Maupassant aimait soit-disant tant les femmes que, oui vraiment, Baltha mérite le prix Femina !
PAR UN SOIR DE PRINTEMPS (d'après Maupassant)
Cette année-là,
Jeanne allait épouser
Son cousin Maxence.
Ils se connaissaient
Depuis l’enfance.
Entre eux, l’amour ne prenait pas
Les formes pudibondes
Qu’il garde dans le monde.
La jeune fille faisait bien à Maxence
Quelques agaceries mais en toute innocence.

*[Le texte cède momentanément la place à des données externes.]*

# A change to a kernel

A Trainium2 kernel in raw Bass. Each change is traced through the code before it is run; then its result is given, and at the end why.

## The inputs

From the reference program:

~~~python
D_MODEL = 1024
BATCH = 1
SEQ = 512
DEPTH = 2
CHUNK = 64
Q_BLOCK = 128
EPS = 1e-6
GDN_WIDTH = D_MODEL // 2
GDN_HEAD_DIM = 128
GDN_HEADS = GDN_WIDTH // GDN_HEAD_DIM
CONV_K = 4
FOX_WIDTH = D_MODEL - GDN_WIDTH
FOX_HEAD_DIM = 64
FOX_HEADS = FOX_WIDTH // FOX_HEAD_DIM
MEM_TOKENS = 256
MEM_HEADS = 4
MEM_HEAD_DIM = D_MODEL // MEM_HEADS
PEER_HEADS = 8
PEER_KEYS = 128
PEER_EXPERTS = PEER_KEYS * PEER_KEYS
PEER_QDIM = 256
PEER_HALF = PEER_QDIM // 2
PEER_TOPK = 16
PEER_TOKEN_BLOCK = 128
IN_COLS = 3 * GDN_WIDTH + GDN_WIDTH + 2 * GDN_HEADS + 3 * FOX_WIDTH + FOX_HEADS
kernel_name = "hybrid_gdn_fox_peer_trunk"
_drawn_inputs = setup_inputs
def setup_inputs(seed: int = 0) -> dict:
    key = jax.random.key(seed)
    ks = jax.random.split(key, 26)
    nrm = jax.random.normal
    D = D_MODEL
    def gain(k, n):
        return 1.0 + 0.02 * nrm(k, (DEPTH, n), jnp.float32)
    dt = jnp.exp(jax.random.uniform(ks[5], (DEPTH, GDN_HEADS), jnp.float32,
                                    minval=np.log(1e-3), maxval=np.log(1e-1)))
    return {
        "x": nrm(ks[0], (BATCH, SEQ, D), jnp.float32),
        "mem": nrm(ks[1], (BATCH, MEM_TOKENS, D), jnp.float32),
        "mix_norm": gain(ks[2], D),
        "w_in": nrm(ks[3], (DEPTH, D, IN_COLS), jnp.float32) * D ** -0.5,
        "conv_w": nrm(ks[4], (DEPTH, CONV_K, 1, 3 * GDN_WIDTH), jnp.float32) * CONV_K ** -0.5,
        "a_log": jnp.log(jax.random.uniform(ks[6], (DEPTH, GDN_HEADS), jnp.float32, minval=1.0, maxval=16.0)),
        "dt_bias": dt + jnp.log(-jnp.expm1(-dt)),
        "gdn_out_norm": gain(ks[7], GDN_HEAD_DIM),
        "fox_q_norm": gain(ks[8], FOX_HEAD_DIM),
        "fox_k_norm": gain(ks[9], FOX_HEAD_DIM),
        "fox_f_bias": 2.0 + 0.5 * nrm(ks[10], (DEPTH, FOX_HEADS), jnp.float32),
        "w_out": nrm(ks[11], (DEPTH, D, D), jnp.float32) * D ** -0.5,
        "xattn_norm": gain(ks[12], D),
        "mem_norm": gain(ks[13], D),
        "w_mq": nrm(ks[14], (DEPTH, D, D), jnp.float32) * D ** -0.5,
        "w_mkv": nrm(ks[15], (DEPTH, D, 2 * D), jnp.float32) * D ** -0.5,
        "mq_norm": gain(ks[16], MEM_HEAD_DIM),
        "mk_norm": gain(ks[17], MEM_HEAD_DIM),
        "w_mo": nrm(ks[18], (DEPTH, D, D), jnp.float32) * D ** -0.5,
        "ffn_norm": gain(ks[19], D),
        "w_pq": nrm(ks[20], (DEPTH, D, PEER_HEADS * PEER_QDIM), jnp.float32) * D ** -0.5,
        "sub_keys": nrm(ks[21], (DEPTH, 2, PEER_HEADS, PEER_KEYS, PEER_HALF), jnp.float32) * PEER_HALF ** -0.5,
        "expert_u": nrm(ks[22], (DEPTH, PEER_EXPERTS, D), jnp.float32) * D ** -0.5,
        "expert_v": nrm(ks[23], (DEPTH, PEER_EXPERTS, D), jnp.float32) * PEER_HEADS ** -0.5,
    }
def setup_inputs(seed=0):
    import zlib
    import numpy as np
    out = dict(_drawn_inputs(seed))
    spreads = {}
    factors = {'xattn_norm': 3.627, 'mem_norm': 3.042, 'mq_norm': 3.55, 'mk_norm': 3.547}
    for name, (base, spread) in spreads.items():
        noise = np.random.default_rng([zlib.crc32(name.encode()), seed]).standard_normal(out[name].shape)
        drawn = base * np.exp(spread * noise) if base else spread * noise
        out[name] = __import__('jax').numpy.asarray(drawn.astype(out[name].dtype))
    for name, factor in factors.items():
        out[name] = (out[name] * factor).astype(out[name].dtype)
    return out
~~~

Elle le trouvait bon garçon
Et l’embrassait sans ce frisson
Qui fait plisser la peau
Des pieds jusqu’en haut du dos.
Lui, pensait tout simplement :
Elle est mignonne.
Il songeait à elle avec l’attendrissement
Qu’on éprouve pour une jolie personne.
Puis voilà qu’un jour, Jeanne
Entendit sa mère dire à sa tante Anne
(L’autre tante, Camille,
Était restée vieille fille.) :
-Ces enfants s’aimeront tout de suite.
Ça se voit
Comme quatre et quatre font huit.
Quant à moi,
Maxence est le gendre que je voudrais.
Aussitôt Jeanne s’était mise à adorer
Le jeune homme. Elle rougissait
Quand elle l’embrassait.
Sa main tremblait
Lorsqu’elle prenait
Celle de son cousin.
Ses yeux se baissaient
Quand elle croisait
Son regard mutin.
Maxence comprenait
Ce qui se passait.
Alors, dans un élan sans pareil,
Il lui souffla à l’oreille :
-Je t’aime, je t’aime !
À partir de cet instant même,
Ce ne fut que roucoulements,
Galanteries, déploiements
De toutes les amoureuses façons.
Même au salon,
Maxence osait embrasser Jeanne
Devant les trois sœurs Anne,
Camille et sa mère.
Il se promenait avec sa cousine
Le long de la rivière,
Dans les bois et les prairies voisines.
Ils attendaient le jour de leur hymen
Sans paraître impatients.
Les vieilles regardaient cet amour naissant
Avec un attendrissement souriant, amène.
À les voir, Camille était remplie d’émotion.
Souffrant d’une légère claudication,
C’était une femme effacée
Qui marchait à petits pas pressés,
Une humble vieille, bien proprette,
Petite, douce, fluette,
Elle ne parlait presque pas,
N’apparaissait qu’aux heures des repas,
Remontait ensuite dans sa chambre.
Du 1er janvier au 31 décembre,
Elle y restait enfermée sans cesse.
Aujourd’hui veuves, Anne
Et la mère de Jeanne
Etaient devenues comtesses
Grâce à leurs nobles mariages.
Elles considéraient Camille un peu
Comme un être insignifiant et bas-bleu.
Elles ne montaient jamais à l’étage
La voir en son ermitage.
Elles ne parlaient jamais d’elle,
Ne songeaient pas à elle.
Un soir, après diner, les deux cousins
Restèrent deux heures
Dans le grand jardin,
Le cœur dans le cœur,
Les yeux dans les yeux
Avec cette mélancolie propre aux amoureux.
Les comtesses se couchaient de bonne heure.
Ce soir, elles montaient à dix heures
Et demandaient à Camille
D’une voix tranquille :
-Tu peux les attendre ?
La vieille fille leva
Ses yeux tendres,
Et contempla,
Éclairés par la lune, les jeunes amants
Qui se promenaient lentement.
Tout à coup, Jeanne vit la vieille fille :
-Tiens ! Elle nous regarde, Tante Camille !
Lorsque le couple pénétra dans le salon,
Maxence s’aperçut que les bottillons
De sa fiancée
Etaient couverts de rosée :
-Chérie, n’as-tu pas froid à tes petits pieds ?
À ces mots, il remarqua
Que les yeux de la tante s’embuaient
Et que soudain elle tremblait.
Jeanne lui tendit les bras :
-Qu’as-tu tante Camille ?
Balbutiant, la vieille fille
Dit : -C’est…quand il te demanda
« Chérie, n’as-tu pas froid…à…
Tes petits pieds ? » On ne m’a jamais…
Dit ça à moi…Jamais !
Les amoureux rêvent. Les époux sont réveillés.